How seriously our forefathers took the responsibilities of the listener. In light of the following suggestions, meditating on the Scripture references provided by the authors of the Larger Catechism will be an important aid to becoming a better hearer: Proverbs 8:34; 1 Peter 2:1–2; Luke 8:18; Psalm 119:18; Ephesians 6:18,19; Acts 17:11; Hebrews 4:2; 2 Thessalonians 2:10; James 1:21; Acts 17:11; 1 Thessalonians 2:13; Luke 9:44; Hebrews 2:1; Luke 24:14; Deuteronomy 6:6–7; Proverbs 2:1; Psalm 119:11; Luke 8:15; James 1:25.
While preachers should always be open to criticism, one common complaint, “I’m not getting anything out of your sermons,” should be answered with a question: “What are you putting into them?” The following is meant to help worshippers to put something into their sermon listening.

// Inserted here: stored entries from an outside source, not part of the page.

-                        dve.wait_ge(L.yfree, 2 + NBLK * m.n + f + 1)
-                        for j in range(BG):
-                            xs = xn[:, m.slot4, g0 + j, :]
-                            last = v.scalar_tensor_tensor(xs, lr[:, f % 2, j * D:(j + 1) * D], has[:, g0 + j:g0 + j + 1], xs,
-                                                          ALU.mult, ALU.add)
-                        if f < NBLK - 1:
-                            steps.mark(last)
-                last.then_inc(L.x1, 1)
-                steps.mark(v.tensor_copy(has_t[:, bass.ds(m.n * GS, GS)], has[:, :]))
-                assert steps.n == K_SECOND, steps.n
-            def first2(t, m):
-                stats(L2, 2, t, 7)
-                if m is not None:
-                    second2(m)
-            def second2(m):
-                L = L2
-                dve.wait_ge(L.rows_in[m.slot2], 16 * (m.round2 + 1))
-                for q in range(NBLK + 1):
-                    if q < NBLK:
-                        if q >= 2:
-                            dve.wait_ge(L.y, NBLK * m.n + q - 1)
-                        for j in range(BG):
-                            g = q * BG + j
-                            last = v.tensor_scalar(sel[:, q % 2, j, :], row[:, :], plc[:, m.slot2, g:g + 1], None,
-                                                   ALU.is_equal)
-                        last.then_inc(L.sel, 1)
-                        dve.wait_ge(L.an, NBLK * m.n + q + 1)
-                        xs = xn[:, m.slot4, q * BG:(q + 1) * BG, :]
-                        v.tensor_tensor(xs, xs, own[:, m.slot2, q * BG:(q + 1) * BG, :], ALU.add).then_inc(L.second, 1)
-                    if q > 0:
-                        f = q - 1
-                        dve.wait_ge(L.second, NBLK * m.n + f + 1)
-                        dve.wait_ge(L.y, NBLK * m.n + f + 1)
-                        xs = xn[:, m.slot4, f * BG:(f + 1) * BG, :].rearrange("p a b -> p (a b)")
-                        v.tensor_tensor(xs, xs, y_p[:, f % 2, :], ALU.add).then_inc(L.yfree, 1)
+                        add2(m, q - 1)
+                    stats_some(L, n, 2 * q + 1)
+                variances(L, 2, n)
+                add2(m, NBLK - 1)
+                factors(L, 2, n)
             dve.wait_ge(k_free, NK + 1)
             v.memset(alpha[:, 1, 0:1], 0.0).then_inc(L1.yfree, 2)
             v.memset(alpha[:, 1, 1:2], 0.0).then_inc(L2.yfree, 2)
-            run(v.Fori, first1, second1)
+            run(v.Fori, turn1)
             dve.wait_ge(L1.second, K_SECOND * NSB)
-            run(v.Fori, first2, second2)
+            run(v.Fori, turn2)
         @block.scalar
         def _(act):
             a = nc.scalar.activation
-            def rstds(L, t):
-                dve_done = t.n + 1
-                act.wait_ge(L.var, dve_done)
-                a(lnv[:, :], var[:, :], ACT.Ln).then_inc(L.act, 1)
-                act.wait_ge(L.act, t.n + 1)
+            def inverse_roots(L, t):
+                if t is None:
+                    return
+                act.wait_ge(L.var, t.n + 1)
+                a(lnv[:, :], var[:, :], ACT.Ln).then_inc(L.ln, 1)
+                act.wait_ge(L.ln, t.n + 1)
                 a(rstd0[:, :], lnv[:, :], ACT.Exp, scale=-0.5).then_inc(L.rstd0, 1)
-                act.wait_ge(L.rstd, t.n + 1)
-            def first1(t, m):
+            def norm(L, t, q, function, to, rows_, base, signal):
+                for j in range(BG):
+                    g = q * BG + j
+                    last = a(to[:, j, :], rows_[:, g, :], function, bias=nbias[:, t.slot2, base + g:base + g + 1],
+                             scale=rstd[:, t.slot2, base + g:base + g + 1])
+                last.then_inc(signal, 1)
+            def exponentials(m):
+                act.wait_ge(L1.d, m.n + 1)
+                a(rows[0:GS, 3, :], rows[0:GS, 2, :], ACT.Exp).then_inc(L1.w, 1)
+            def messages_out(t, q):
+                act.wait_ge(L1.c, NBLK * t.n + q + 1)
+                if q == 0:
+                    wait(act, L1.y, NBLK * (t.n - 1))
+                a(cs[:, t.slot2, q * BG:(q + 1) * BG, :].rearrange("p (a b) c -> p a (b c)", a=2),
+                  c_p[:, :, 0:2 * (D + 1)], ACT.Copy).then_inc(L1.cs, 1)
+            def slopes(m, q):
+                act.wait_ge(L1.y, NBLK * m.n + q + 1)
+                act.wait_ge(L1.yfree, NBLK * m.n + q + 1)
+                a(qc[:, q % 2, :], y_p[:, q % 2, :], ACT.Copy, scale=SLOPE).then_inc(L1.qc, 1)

Prayer in preparation for worship is essential. It should be noted, as we will see below in connection with the Scriptures, that praying in the Bible, even in private, was with the voice. David in countless places in the Psalms says that he cried out to the LORD with his voice. The voice lends concreteness to our words and to God’s Word. Paul pled with the Ephesian church:
praying at all times in the Spirit, with all prayer and supplication. To that end, keep alert with all perseverance, making supplication for all the saints, and also for me, that words may be given to me in opening my mouth boldly to proclaim the mystery of the gospel, for which I am an ambassador in chains, that I may declare it boldly, as I ought to speak. (Eph. 6:18–20)
As the Larger Catechism instructs, we are to come to attend to preaching with diligence, preparation, and prayer. Certainly, both diligence and prayer must be part of our preparation. Preparing with prayerful reading of God’s Word, especially on the eve of the Lord’s Day, will cultivate the diligence to hear when the public worship begins. We will come expecting to hear from our good and great Shepherd.
It must not be forgotten that as surely as preaching requires the Spirit’s presence, so hearing the Word is no less a supernatural reality:
Now we have received not the spirit of the world, but the Spirit who is from God, that we might understand the things freely given us by God. And we impart this in words not taught by human wisdom but taught by the Spirit, interpreting spiritual truths to those who are spiritual. The natural person does not accept the things of the Spirit of God, for they are folly to him, and he is not able to understand them because they are spiritually discerned. (1 Cor. 2:12–14)
The regular habit of good reading will help prepare worshippers to be good listeners to faithful preaching. The very act of reading helps us to think more clearly, logically, and cogently. It helps the reader to develop depth through contemplating what is being read. It provides a counter environment to the simultaneity of the electronic media, which tends to bypass thought processes and undermine concentration.
The non-reader will be prepared only for content-light preaching. Like Bud Lite, lightweight preaching is nonfattening, and so it will not fortify the soul in Christian faith. This, of course, is especially true of Bible reading. Because the Bible was written in oral cultures it is designed to be heard. That is why the King James Version has the subtitle “Appointed to be read in churches.” Reading the Bible aloud even in private devotions helps the reader remember what is being said. Thus, the sensibilities and habits of mind necessary for hearing sound biblical preaching will be cultivated. The disciplined Bible reader will bring a store of knowledge of biblical concepts, stories, and teaching to their listening. They will also bring the art of worshipful meditation to the pew, which is a requirement for engagement in biblical preaching. The Bereans profited from Paul’s ministry precisely because they were good readers of God’s Word (Acts 17:11).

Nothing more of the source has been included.